Richard Hunter, Head of Markets at interactive investor, commented “There can be little cause for complaint on a set of numbers which have both grown and beaten expectations virtually across the board.”

“The diversity of the group’s businesses is a boon to Barclays through the various economic cycles and, to some extent, the three main units are all hitting something of a sweet spot.”

He felt “The strength of these numbers and an unchanged outlook from the group will give some comfort to embattled investors, with the market consensus of the shares as a buy likely to remain intact.”

John Moore, senior investment manager at RBC Brewin Dolphin, agreed: “Barclays’ results demonstrate what it is capable of.”

He said previous updates have tended to be overshadowed by legacy and conduct issues, “this seems like the first time in a while its performance has been the principal focus.”

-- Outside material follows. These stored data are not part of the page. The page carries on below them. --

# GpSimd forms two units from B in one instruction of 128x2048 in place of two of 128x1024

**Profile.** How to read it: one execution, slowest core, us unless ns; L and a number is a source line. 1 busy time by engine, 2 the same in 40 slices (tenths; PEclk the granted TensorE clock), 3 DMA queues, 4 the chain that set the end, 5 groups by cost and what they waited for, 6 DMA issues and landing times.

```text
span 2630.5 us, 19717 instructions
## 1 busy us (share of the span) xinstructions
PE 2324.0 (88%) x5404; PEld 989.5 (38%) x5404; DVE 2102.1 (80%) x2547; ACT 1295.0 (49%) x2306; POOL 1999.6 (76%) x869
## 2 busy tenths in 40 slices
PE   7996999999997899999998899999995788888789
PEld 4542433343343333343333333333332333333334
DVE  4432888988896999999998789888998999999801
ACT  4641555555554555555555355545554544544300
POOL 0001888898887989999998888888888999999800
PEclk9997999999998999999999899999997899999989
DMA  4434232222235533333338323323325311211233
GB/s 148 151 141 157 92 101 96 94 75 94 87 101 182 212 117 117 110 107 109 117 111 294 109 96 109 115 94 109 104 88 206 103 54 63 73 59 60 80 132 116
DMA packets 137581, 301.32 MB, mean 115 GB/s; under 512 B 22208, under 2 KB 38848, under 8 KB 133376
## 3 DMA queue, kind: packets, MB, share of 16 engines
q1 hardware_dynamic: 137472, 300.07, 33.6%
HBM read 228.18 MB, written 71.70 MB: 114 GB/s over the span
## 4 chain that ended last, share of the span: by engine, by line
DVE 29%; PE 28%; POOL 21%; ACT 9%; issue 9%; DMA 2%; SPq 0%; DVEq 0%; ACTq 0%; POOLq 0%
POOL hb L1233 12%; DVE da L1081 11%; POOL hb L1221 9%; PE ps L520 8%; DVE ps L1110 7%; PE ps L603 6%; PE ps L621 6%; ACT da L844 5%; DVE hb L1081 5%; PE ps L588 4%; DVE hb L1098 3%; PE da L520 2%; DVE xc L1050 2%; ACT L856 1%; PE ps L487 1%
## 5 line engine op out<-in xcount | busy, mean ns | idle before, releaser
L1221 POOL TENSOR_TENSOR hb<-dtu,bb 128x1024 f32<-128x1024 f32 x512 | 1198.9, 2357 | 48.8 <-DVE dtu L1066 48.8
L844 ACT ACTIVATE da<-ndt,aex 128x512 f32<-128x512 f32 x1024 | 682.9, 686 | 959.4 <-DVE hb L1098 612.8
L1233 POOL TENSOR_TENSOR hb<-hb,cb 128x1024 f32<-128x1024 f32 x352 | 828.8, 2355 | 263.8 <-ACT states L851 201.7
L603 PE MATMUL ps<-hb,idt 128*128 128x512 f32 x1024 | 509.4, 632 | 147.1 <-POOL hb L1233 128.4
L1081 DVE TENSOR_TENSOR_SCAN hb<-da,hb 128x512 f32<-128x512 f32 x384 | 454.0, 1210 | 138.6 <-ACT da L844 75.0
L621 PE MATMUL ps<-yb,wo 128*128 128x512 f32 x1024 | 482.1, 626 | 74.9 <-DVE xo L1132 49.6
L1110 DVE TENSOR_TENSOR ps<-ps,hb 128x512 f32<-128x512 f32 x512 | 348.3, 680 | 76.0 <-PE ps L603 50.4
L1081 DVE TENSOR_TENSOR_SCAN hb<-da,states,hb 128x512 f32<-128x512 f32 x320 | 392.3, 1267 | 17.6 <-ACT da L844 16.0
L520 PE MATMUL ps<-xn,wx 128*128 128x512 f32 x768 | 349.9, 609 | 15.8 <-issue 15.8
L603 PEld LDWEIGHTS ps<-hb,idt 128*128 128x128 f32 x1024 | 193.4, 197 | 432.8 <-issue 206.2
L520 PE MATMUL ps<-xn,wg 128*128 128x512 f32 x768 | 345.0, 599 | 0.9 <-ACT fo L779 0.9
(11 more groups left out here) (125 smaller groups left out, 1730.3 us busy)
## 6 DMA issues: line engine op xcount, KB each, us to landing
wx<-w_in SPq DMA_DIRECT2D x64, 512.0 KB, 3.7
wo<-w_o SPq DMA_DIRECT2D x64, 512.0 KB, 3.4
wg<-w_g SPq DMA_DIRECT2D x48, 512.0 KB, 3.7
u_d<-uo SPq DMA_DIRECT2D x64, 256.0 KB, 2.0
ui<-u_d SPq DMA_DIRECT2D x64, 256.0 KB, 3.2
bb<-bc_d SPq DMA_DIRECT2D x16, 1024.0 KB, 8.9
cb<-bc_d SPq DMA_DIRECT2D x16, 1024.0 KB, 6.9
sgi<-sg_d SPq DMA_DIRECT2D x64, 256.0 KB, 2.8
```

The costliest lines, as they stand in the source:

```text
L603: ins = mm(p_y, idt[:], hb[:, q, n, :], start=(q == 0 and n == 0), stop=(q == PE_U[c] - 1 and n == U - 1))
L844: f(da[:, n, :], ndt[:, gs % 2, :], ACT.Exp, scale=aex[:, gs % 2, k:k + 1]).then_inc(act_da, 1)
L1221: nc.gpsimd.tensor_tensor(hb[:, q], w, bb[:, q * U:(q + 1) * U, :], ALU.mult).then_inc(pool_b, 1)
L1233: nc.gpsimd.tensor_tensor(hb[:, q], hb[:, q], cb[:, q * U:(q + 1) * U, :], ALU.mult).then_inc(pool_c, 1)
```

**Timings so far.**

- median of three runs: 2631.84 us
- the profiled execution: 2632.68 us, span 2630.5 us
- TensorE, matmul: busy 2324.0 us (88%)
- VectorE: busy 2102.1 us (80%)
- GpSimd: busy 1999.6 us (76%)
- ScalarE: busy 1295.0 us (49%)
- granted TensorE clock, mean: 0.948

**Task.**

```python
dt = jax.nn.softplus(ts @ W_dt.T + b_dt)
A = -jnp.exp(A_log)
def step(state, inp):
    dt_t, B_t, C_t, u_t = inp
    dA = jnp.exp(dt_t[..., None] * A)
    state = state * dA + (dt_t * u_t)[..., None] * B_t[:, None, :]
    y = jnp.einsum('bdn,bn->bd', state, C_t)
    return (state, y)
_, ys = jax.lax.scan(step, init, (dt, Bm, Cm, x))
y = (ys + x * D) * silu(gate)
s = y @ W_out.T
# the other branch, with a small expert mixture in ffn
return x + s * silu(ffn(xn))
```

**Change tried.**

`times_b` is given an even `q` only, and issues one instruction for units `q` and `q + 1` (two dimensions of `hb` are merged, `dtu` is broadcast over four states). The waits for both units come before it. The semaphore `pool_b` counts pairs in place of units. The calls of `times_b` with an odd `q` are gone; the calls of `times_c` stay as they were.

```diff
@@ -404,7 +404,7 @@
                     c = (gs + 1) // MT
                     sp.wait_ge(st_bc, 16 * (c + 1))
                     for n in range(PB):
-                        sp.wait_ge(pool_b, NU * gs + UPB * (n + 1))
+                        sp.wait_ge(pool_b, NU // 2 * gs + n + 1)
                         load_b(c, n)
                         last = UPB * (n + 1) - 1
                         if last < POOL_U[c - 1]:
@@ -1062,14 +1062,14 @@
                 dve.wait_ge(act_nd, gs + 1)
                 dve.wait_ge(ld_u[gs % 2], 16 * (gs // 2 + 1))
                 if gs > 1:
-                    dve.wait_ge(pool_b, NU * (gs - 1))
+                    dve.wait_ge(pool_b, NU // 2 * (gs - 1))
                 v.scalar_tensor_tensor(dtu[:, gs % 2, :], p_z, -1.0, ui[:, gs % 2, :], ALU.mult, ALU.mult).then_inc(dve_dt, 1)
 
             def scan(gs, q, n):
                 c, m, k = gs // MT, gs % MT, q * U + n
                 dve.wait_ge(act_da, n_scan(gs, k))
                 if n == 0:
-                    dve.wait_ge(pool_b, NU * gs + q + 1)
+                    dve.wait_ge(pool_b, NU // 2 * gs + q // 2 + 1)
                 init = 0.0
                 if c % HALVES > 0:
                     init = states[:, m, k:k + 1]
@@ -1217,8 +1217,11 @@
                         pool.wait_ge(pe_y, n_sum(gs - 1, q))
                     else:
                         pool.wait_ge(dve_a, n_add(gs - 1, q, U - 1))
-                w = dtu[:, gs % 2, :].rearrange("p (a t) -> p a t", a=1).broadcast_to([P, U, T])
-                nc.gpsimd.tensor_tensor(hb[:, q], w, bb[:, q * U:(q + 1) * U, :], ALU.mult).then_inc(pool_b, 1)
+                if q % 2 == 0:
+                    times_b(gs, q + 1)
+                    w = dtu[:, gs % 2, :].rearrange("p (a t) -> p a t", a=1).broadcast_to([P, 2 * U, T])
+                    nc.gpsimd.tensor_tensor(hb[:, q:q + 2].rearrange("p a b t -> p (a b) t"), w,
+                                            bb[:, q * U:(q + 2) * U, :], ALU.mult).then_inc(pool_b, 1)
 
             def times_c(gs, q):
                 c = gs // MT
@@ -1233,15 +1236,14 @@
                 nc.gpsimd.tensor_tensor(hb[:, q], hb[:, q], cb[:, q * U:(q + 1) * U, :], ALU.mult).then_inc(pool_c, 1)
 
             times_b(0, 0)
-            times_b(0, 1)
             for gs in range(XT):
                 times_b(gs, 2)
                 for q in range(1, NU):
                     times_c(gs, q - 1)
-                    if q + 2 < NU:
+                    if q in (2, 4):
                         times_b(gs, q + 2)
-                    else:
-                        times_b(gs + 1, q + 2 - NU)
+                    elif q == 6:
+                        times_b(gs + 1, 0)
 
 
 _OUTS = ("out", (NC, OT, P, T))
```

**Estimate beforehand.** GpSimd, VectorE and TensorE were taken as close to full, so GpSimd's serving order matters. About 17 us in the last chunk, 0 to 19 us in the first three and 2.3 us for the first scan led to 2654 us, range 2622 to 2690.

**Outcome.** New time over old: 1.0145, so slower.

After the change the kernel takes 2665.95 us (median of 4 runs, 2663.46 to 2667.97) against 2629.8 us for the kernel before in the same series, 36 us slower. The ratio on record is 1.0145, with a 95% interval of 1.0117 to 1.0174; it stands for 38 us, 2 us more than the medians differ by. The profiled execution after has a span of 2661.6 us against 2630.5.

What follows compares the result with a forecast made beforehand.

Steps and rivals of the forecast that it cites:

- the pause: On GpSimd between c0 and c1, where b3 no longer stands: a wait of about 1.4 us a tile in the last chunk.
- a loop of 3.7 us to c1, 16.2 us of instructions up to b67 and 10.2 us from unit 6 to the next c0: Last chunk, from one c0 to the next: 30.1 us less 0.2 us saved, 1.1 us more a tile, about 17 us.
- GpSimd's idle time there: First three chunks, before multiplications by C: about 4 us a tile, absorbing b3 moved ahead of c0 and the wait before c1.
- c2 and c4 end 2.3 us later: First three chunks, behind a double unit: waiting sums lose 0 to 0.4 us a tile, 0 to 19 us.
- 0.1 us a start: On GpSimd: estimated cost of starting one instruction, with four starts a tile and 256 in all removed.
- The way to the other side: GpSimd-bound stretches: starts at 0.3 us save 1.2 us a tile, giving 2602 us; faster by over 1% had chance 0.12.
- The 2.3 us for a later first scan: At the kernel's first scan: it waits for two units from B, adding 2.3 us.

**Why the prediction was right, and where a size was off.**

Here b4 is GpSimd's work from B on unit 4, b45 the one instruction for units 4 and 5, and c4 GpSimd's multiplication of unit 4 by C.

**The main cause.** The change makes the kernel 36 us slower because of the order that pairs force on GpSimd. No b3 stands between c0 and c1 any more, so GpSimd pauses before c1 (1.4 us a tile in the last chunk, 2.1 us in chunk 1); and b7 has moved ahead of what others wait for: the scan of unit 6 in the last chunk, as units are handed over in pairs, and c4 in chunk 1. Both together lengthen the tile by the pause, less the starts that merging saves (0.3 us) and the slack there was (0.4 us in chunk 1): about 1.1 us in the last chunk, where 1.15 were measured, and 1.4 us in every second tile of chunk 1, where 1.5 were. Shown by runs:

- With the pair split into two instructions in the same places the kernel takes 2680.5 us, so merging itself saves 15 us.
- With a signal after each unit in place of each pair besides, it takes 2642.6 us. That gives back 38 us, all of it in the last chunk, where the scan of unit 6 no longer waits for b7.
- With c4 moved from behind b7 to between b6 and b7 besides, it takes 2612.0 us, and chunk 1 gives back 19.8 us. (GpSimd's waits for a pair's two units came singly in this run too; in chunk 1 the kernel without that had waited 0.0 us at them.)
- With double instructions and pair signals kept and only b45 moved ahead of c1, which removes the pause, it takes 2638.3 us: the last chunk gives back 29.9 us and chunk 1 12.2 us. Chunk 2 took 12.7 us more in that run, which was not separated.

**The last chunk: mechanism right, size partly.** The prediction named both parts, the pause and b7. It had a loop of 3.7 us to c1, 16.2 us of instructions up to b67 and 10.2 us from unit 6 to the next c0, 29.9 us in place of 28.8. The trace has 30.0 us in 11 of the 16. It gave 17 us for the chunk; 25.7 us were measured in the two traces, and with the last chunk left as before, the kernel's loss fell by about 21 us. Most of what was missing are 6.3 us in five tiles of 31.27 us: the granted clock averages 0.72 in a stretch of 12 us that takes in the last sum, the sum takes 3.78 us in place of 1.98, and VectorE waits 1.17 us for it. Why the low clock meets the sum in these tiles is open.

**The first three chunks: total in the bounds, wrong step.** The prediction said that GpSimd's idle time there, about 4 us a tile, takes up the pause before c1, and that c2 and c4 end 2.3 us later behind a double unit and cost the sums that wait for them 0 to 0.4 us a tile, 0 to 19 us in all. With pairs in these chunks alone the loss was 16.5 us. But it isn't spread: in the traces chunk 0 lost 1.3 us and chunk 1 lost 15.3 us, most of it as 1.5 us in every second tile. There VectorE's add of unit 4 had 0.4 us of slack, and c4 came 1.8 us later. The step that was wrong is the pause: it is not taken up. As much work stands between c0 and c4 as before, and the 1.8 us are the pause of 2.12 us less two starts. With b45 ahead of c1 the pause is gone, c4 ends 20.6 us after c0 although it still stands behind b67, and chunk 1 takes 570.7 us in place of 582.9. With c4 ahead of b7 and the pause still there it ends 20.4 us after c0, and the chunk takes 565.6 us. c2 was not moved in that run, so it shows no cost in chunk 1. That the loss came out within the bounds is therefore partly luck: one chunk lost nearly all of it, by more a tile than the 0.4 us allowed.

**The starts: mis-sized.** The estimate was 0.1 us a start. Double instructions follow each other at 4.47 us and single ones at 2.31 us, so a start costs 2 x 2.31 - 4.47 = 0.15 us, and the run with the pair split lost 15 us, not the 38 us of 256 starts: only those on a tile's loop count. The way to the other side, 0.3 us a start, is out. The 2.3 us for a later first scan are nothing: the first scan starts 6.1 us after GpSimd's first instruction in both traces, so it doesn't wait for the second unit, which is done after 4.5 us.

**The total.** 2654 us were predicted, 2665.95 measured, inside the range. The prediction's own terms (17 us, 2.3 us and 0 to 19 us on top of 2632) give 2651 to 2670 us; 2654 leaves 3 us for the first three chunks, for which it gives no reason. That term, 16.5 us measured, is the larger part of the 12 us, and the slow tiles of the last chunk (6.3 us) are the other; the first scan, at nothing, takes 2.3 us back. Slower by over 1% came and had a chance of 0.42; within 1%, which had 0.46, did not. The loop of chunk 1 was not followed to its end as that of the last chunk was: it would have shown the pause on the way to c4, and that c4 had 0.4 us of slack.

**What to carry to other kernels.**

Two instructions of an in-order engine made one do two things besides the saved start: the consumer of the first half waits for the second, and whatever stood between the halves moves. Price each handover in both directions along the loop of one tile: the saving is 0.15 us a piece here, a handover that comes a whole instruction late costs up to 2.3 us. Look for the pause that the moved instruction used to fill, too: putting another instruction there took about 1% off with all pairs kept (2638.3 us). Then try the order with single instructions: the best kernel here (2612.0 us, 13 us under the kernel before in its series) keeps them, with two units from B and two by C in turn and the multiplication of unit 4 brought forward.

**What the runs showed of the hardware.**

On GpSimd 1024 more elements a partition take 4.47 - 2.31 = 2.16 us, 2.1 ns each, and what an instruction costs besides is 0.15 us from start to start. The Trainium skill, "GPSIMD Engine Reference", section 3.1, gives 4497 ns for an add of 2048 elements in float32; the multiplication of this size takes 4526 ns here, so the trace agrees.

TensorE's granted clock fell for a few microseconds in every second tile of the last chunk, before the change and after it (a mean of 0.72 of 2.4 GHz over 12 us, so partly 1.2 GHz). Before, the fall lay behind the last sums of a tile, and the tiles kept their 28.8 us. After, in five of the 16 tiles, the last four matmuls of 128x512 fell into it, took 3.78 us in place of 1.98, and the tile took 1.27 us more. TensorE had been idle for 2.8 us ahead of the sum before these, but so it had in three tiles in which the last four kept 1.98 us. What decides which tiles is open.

“There is, perhaps, a nod to the banking sector’s recent troubles by the absence of a commitment to increased shareholder returns, despite significant improvements more or less across its operations,” he suggested.

Nevertheless, “Barclays is in a good position, with a strong balance sheet and diversified income stream, with the shares rallying from recent lows.”

The results have pulled other banks higher with Lloyds Banking Group (LON:LLOY) up 1.3% and NatWest Group PLC (LSE:LON:NWG) up 0.9%.

The FTSE 100 continues to swing between red and green, now up 2 points.